Dear Sexpert,
Things are getting kind of hot and heavy with this guy I’m seeing. We’ve only made out so far, but I have recently been thinking about trying oral sex. I’m worried about the taste of my bodily fluids. I’ve heard pineapple juice might help oral sex be more enjoyable for the giver: Is this true?
— Flavorful Fluid
Dear Flavorful Fluid,
Thank you for reaching out with your question! It’s completely normal to have questions and occasional insecurities about our bodies when it comes to sexual experiences, especially new ones. Regarding any type of sexual activity, including oral sex, it’s important to reflect on your personal wants and needs and to have open and respectful communication with your partner(s).
Oral sex encompasses a range of activities: cunnilingus, the oral stimulation of the vulva; fellatio, the oral stimulation of a penis; or anilingus, colloquially called “rimming”, oral stimulation of the anus. It’s common for the person giving oral sex to encounter various tastes and sensations as every body has its own unique flavor profile, and it can change depending on many variables — including diet, hydration, supplements or medications, hygiene, or infection. As for your question about pineapple juice, there’s a belief that consuming pineapple juice may make penile and vaginal secretions taste “better” — less bitter —, though it’s important to understand that many factors contribute to these tastes. Penile secretions are slightly alkaline, with a pH ranging between 7.1 and 8, which can lead to a slightly bitter taste. On the other hand, vaginal secretions are slightly acidic, with a pH between 3.8 and 4.5, resulting in a tangy taste. Your diet plays a significant role in the flavor of any bodily fluid, whether it be saliva, sweat, urine, seminal, or vaginal fluid. For example, foods such as garlic, onions, dairy, red meat, smoking, and alcohol can contribute to a more “bitter” taste. In the case of penile secretions, sugary liquids or foods, such as pineapple juice, can alter the fructose and glucose content, making them less alkaline and potentially less “bitter.” The taste of vaginal secretions is also strongly affected by the menstrual cycle. During menstruation, the presence of blood may give a “metallic” taste, while during ovulation, the release of cervical mucus can result in a “muskier” taste. In addition to diet, being on medications, such as antibiotics, or having an infection affect your pH levels, and impact your natural smell and taste.
Let’s also address this message that bodies and bodily secretions should taste or smell like something other than what they are. This strategy, used to sell products that promise to mask your natural scent or unique flavor, contributes to feelings of shame or insecurity about our naturally-existing bodies. Practicing general hygiene, like taking regular showers, wiping after using the bathroom, and wearing proper-fitting, breathable, clean underwear should ensure that your unique taste is natural. If your partner(s) makes comments about not liking your taste or uses it as an excuse to not give oral sex, a conversation might be in order. Together, with open communication, you can hopefully come up with creative and mutually-pleasing solutions.
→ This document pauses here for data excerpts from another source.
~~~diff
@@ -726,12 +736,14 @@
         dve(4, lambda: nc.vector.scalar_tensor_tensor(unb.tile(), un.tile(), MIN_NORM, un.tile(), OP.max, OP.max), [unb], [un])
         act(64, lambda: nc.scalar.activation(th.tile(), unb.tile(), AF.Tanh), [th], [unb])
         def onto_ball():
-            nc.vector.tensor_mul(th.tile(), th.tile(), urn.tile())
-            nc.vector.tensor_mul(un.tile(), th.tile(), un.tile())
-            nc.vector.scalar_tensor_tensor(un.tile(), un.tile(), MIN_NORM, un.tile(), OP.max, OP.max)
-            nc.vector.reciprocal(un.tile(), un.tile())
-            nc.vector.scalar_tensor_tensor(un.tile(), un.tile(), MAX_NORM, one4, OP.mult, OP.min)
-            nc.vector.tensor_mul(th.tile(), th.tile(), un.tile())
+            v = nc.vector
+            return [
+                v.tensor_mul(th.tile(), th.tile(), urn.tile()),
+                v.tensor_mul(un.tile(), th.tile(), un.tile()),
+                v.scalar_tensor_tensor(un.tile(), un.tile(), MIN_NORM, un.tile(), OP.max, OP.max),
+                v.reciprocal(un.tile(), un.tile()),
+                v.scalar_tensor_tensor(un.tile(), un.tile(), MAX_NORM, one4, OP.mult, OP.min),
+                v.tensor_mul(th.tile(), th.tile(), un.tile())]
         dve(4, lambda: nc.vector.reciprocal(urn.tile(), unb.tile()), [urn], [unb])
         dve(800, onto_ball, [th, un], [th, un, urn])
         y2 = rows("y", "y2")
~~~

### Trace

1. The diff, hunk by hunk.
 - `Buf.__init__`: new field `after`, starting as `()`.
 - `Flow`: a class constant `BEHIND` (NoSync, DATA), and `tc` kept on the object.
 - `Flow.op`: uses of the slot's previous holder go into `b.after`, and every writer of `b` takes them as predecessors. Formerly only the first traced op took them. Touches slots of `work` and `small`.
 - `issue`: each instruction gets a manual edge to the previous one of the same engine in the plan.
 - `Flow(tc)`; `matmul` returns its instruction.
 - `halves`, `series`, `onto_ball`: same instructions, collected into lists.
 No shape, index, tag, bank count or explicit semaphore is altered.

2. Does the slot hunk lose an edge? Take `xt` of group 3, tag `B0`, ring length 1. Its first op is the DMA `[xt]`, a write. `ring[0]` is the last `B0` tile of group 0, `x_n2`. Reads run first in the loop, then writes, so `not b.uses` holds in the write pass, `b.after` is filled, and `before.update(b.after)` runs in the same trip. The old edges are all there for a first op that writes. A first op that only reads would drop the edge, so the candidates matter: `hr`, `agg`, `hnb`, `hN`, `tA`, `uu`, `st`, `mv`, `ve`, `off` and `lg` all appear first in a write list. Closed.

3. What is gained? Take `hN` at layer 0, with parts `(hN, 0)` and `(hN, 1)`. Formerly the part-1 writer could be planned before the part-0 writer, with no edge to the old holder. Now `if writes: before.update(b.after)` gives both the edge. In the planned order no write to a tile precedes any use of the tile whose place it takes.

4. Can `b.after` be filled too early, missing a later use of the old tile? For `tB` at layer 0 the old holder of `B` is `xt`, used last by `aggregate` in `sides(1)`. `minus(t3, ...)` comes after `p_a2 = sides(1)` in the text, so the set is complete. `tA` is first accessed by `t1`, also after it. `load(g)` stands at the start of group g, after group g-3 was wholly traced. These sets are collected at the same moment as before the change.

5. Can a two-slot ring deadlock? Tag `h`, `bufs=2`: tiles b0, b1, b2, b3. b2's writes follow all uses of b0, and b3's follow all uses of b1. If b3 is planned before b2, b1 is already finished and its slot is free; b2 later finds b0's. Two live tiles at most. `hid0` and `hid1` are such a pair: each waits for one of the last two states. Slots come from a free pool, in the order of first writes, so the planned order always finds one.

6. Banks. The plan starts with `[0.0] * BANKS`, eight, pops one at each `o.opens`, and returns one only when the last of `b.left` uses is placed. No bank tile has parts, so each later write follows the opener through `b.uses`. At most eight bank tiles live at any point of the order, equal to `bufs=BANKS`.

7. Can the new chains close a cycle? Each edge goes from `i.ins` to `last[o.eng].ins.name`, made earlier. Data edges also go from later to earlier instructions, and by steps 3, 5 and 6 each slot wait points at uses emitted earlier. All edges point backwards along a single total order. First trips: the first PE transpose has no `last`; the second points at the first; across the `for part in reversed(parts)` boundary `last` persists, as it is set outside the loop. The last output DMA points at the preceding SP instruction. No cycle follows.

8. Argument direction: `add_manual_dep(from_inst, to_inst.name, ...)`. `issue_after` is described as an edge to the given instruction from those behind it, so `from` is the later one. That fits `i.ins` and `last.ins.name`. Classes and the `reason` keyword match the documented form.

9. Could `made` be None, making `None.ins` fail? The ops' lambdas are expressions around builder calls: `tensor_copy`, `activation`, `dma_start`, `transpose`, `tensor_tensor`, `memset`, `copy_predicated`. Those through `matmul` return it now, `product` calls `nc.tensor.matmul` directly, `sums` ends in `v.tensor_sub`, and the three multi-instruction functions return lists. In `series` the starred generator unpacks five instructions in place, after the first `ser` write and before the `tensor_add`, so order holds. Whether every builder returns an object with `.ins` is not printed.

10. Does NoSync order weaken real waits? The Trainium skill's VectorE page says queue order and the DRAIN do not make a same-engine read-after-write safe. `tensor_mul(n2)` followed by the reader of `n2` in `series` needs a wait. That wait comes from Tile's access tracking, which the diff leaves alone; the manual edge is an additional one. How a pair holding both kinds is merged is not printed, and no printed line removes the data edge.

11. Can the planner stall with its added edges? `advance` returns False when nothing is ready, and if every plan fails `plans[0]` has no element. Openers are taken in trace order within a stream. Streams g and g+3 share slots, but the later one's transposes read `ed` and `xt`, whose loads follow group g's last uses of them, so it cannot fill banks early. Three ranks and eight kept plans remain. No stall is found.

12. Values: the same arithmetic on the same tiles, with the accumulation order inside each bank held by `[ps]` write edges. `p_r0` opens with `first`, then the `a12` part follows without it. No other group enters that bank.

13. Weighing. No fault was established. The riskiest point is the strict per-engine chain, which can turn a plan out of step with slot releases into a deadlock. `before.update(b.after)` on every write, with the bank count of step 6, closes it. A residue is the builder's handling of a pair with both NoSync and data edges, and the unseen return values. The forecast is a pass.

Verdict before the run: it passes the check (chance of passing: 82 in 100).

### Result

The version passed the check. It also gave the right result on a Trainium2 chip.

It is also important to note that engaging in oral sex comes with risk for sexually transmitted infections (STI), like gonorrhea, chlamydia, syphilis, herpes, etc. To reduce risk, use a dental dam — a sheet of latex or polyurethane placed over the anus or vulva — to prevent skin-to-skin contact during cunnilingus or anilingus, or an external condom during fellatio. Condoms, dental dams, and water-based lube can come in different flavors, which can make things more exciting —chocolate mint, anyone? — and cover the taste of latex while simultaneously reducing risks. Many STIs are asymptomatic, meaning you can spread an STI without knowing it, so the best option is for you to use barrier methods, and/or get screened for STIs with your partner(s) and s hare your results with one another. You can do self-directed STI testing through UHS, since you are asymptomatic, or you can make an appointment with Sexual Health and Wellness at UHS through your MyUHS online portal.
Ultimately, personal preferences and sexual experiences can vary widely. Open and honest communication with your partner, respect for each other’s boundaries, and consent in all activities are most important. If your partner notices a change and brings it up in a considerate manner, it’s an opportunity to have a conversation about your well-being. However, if you find yourself in a situation where your partner constantly makes disparaging comments or uses this as an excuse to avoid certain activities, it’s important to prioritize your own self-respect and comfort. Partners should approach these topics with empathy and respect for each other.
Warm regards,
The Sexpert
Information obtained from Healthline, National Library of Medicine, Men’s Health, University Health Services, and Mayo Clinic.